“Searching for sudden “bursts” in the usage of particular words could be used to rapidly identify new trends and sort information more efficiently, says a US computer scientist.
Jon Kleinberg, at Cornell University in New York, has developed computer algorithms that identify bursts of word use in documents.
While other popular search techniques simply count the number of words or phrases in documents, Kleinberg’s approach also takes into account the rate at which the word usage increases.
Kleinberg suggests that the method could be applied to weblogs to track new social trends. For example, identifying word bursts in the hundreds of thousands of personal diaries now on the web could help advertisers quickly spot an emerging craze.” New Scientist [via bOing bOing]

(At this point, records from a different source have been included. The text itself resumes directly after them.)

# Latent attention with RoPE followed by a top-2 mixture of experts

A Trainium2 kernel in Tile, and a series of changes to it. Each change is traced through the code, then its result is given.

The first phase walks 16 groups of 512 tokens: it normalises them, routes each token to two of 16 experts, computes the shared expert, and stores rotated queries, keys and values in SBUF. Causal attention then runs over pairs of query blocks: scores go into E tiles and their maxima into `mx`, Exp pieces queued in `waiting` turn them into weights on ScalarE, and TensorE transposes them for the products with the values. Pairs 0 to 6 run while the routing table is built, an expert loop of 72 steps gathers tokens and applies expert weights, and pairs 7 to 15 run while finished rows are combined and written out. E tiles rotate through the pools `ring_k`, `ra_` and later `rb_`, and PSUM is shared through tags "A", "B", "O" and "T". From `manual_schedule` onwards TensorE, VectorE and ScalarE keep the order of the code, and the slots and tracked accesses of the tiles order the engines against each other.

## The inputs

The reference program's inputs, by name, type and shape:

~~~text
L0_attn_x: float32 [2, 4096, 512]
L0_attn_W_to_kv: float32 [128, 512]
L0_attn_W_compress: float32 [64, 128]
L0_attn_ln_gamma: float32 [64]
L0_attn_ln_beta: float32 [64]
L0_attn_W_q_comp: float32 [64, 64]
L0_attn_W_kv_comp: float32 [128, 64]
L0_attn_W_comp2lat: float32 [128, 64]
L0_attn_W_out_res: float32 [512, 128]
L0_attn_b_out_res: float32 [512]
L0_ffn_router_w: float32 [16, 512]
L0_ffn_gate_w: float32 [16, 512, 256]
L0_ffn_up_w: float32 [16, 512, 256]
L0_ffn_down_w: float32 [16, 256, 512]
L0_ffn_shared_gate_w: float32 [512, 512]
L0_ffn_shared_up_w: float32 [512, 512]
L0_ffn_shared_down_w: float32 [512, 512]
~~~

The scientists applied the algorithm to State of the Union addresses and, lo and behold, saw evidence of the emergence of the depression, the atomic age, the Communist ‘menace’, etc. At first blush, my response was, “How different is this from the word frequency analysis of Dubya’s 2003 SotU I did in my weblog last month?” Next question: “How different in import is this analysis than, for example, Wired magazine’s ‘wired, tired, expired’ feature?” The authors would respond that watching not so much frequencies as their first derivative, the rate of growth in a word’s frequency, is the significant measure, but is it really a boon? Is this going to identify any trends before we already notice them? I mean really?